Pourtant cette disette de politique énergétique nuit à l'Union européenne et aux Etats membres. C'est à la fois une cause et une conséquence de sa faiblesse sur la scène internationale. C'est aussi un frein à une limitation de ses émissions de CO².
Il a fallu attendre une énième flambée des prix du pétrole en 2004 pour que l'Europe prenne conscience que l'énergie fait partie intégrante de toute stratégie de défense et qu'elle influe directement sur notre environnement et nos modes de vie. Avec ce nouvel électrochoc, les initiatives européennes ont alors commencé à fleurir sommet de Hampton Court sur l'énergie en 2005, livre vert en 2006... En 2007, la Commission a ensuite décidé de se doter d'objectifs chiffrés à l'horizon 2020: réduire de 20% la consommation énergétique et les émissions de gaz à effet de serre; accroître de 20% la part des énergies renouvelables; porter à 10% la part des biocarburants dans la consommation d'essence.
Pour atteindre ces objectifs, il faut mettre en place une politique énergétique européenne concrète et ambitieuse à l'approche du sommet de Copenhague sur l'environnement.
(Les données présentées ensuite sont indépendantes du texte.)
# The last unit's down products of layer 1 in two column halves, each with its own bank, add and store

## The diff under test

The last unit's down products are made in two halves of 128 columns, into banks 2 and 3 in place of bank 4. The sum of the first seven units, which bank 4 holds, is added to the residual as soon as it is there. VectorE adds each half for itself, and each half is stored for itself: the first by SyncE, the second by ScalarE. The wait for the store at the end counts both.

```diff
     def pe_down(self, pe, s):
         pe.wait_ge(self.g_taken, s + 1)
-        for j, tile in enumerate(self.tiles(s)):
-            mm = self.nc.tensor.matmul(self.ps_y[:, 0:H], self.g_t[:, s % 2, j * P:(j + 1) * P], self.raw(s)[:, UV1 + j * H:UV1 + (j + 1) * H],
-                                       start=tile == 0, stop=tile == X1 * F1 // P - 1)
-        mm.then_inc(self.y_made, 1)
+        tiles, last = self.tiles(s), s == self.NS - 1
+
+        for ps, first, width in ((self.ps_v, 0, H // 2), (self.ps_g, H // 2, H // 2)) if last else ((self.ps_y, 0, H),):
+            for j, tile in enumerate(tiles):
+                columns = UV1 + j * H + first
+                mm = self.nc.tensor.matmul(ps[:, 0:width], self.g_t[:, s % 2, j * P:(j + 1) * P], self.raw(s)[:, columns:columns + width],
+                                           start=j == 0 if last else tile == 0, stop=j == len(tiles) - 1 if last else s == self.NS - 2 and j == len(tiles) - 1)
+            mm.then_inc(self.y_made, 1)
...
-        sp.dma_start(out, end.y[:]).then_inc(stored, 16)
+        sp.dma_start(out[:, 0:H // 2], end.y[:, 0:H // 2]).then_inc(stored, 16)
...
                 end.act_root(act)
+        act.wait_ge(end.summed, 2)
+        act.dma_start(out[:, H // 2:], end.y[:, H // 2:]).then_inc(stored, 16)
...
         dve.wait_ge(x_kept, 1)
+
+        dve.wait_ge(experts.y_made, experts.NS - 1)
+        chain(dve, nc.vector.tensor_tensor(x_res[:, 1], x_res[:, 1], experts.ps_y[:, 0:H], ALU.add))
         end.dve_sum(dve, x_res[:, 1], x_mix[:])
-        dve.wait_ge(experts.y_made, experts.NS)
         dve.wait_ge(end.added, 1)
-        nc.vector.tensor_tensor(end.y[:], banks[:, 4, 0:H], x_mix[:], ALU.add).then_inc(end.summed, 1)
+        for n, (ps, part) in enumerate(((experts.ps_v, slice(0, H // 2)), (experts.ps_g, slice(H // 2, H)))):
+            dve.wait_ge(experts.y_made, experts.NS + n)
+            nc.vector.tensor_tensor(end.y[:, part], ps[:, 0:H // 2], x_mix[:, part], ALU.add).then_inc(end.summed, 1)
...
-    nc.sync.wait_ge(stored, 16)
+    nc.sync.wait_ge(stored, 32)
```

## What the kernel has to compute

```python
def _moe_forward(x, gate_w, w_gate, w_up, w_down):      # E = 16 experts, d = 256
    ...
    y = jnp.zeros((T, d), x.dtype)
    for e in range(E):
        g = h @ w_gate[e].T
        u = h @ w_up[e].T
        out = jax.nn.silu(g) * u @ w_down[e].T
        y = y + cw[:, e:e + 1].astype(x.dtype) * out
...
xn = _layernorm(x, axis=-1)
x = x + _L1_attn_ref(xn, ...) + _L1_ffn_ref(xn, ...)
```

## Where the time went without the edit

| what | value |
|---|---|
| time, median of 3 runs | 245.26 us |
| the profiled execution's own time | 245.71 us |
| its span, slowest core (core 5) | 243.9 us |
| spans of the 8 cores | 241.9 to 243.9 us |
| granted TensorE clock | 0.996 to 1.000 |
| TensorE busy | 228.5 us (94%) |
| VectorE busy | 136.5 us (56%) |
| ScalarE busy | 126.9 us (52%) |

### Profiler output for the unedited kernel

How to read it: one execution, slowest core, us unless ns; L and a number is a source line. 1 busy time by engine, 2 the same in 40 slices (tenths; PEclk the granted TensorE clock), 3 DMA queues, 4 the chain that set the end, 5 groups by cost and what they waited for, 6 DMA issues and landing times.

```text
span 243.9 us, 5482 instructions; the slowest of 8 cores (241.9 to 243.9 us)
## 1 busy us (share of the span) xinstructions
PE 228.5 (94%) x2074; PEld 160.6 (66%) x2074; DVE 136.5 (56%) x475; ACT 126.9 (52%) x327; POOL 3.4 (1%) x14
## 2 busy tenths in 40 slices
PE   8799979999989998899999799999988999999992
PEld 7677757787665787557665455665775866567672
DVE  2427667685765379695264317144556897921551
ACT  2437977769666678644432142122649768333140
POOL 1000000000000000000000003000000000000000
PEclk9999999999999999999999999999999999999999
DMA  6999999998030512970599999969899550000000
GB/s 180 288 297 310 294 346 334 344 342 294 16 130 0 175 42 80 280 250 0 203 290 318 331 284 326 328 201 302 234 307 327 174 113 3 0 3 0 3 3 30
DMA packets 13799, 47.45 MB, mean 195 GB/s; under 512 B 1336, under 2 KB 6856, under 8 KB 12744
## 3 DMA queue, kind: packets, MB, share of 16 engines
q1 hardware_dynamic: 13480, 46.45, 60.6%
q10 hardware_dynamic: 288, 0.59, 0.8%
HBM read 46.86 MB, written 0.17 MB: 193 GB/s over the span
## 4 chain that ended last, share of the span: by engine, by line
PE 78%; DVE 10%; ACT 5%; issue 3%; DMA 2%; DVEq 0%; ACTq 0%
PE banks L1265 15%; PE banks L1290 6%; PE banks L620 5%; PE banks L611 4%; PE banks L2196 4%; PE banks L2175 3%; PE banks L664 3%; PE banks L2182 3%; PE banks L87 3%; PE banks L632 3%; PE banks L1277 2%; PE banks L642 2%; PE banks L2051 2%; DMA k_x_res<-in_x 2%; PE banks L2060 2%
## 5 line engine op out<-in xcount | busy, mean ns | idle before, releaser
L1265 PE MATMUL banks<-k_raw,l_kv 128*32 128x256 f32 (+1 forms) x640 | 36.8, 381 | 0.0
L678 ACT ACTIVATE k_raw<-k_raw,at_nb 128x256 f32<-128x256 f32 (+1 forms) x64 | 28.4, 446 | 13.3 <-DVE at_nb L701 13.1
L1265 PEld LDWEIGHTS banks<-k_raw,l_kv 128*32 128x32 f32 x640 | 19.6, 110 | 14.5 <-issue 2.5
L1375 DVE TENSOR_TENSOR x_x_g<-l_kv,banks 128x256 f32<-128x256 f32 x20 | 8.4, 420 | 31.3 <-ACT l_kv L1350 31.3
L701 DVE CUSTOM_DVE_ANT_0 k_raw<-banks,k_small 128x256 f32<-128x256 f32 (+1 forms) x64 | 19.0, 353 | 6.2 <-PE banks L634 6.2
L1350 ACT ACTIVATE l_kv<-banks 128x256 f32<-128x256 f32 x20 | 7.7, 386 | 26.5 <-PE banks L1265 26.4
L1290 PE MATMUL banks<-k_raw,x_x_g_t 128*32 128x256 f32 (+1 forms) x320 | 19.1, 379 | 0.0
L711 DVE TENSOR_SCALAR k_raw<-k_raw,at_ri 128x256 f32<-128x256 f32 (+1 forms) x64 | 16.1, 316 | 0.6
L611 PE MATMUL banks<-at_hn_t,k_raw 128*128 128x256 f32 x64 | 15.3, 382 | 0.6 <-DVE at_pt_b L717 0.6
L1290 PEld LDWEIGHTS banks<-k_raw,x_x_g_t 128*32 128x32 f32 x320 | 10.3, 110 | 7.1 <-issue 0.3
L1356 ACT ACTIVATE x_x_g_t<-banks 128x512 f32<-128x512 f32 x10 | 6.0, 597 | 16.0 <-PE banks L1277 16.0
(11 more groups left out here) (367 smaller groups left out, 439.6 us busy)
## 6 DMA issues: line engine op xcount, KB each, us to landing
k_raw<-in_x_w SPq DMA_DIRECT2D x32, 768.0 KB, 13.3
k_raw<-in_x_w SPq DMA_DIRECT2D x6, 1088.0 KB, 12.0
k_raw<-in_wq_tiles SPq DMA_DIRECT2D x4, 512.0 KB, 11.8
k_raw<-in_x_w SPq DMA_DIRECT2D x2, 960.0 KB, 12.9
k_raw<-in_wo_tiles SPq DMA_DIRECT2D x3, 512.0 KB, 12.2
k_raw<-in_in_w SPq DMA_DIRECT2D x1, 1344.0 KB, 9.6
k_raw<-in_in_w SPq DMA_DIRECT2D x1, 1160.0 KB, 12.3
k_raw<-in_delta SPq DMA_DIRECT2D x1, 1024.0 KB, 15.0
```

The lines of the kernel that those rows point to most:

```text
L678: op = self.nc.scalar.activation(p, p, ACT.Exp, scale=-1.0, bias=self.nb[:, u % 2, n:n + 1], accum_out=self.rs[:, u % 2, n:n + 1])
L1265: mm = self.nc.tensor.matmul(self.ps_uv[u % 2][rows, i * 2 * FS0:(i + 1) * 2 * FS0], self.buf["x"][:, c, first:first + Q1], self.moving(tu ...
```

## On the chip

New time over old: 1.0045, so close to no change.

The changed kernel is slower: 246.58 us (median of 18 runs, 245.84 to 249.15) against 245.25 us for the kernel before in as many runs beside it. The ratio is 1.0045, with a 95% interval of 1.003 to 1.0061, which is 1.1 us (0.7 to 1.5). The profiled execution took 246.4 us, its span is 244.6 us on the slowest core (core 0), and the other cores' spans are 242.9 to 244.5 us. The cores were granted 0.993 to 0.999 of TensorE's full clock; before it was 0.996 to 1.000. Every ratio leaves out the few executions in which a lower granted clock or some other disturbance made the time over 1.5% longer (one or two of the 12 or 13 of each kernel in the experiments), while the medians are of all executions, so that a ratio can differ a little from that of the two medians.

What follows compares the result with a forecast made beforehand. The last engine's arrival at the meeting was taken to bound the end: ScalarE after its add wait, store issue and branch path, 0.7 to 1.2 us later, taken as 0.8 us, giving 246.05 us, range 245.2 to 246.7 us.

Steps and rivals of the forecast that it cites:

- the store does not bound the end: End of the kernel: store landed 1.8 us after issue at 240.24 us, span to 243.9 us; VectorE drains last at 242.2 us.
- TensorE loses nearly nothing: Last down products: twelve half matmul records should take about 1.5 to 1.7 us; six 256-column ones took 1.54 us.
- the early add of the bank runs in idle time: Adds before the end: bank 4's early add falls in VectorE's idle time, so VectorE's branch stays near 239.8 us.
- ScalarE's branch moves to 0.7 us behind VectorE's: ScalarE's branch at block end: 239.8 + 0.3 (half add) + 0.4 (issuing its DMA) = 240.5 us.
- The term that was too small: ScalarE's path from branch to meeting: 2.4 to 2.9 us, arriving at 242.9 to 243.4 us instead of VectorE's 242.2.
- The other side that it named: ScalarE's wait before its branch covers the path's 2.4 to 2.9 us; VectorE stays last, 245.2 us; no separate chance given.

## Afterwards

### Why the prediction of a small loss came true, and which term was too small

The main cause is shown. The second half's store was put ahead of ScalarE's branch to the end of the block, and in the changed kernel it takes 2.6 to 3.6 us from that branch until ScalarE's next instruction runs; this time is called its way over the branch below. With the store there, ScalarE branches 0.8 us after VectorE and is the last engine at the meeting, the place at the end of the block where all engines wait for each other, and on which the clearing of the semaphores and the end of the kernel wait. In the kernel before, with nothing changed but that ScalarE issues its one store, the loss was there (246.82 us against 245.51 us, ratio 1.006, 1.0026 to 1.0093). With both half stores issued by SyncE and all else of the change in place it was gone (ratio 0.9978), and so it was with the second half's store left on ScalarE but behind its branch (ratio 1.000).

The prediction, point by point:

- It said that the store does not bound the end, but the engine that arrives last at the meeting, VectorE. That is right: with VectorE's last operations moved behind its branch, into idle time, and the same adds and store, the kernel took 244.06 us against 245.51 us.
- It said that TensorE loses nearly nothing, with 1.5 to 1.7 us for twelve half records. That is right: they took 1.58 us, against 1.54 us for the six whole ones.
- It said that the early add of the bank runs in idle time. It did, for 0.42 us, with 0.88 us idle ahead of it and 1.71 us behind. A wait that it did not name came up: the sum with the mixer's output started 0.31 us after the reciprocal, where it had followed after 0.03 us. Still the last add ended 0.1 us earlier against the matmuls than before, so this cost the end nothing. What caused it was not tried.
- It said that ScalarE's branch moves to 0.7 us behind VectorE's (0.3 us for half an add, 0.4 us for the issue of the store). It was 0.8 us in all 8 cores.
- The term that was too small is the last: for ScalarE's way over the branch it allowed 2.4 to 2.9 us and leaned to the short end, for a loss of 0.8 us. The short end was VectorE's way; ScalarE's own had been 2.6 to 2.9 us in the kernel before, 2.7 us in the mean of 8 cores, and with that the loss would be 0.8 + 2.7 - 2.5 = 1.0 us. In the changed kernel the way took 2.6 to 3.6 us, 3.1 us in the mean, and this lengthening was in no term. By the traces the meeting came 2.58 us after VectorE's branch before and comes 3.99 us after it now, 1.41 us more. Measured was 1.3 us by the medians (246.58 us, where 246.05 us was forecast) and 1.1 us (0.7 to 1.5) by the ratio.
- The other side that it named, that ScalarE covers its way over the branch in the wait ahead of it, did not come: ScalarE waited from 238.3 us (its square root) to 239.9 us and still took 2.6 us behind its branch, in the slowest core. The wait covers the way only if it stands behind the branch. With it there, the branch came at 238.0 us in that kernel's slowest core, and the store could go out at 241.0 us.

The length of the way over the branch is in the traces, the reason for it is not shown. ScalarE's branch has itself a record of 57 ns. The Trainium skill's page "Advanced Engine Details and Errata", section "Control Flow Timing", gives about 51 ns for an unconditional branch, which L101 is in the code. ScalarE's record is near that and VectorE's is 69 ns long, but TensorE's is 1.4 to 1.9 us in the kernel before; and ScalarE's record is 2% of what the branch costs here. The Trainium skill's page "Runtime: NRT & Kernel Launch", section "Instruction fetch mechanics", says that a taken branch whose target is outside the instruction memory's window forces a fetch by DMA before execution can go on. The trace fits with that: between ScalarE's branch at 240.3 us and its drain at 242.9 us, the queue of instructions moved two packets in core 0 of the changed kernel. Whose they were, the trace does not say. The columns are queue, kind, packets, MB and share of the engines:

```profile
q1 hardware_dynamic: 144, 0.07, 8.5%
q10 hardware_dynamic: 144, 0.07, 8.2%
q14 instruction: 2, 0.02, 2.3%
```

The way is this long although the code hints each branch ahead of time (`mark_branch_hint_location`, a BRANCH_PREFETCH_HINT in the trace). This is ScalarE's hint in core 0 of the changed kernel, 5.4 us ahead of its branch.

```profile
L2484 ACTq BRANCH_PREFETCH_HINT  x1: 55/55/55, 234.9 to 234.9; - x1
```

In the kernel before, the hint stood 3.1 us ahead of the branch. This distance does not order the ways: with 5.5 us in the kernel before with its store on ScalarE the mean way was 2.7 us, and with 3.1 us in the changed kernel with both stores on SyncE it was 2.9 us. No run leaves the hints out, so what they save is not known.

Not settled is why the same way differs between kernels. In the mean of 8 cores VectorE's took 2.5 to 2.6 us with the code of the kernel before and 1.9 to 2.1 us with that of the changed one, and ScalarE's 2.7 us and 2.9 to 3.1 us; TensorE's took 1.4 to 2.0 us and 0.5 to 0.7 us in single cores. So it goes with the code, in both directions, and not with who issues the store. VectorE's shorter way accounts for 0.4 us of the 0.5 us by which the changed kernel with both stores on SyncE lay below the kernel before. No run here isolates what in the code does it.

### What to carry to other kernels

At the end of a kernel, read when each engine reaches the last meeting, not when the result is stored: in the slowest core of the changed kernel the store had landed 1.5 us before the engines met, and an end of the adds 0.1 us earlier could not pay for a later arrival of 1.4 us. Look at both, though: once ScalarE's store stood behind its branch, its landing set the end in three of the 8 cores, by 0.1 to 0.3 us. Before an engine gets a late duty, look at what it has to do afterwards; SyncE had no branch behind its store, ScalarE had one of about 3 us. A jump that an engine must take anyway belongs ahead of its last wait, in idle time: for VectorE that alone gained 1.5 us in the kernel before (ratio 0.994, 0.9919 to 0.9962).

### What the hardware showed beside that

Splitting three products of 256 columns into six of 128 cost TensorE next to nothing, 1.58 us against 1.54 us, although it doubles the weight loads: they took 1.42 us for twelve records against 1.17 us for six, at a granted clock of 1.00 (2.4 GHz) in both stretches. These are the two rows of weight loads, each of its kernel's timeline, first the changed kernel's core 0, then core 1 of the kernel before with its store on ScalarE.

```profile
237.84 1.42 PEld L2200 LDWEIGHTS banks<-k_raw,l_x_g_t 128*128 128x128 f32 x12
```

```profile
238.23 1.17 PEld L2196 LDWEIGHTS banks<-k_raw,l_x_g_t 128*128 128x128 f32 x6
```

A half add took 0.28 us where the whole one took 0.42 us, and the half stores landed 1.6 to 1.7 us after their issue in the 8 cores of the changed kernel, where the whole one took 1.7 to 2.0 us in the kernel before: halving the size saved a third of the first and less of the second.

Avec GénérationFrance.Fr je propose que cette politique repose sur trois priorités.
La sécurisation des approvisionnements énergétiques de l'Union. Aujourd'hui chaque État membre ou chaque opérateur privé négocie de son côté face aux géants de l'énergie comme le russe Gazprom. Résultat: ils sont trop faibles pour avoir un vrai pouvoir de négociation et se font imposer des conditions léonines. C'est contre-productif et illogique car la dépendance est en fait réciproque. L'Europe dépend bien sûr du gaz russe (50% de son gaz importé) mais le gaz russe dépend aussi du débouché européen (les achats de gaz de l'Europe représentent 70% des recettes de Gazprom). Il faut donc inverser ce rapport de force en coordonnant ou centralisant les actions des Etats membres.
La lutte contre le réchauffement climatique alors que 33% des émissions de gaz à effet de serre (GES) dans l'Union sont causées par la production d'énergie. En interne, il faut mettre un terme aux initiatives isolées qui dégradent le bilan carbone de l'ensemble de l'Europe. A cet égard, il est sans doute temps pour beaucoup de nos partenaires européens de réévaluer leur position à l'égard du nucléaire. La France qui a misé sur le nucléaire a un taux d'émission de GES par habitant beaucoup plus faible que certains pays européens, comme le Danemark ou l'Allemagne, qui ont pourtant massivement parié sur les énergies renouvelables. Sur la scène internationale, l'Union doit défendre la planète et faire en sorte que les normes environnementales imposées aux produits européens s'appliquent également aux produits importés. C'est tout l'intérêt d'une taxe carbone appliquée aux frontières de l'Europe.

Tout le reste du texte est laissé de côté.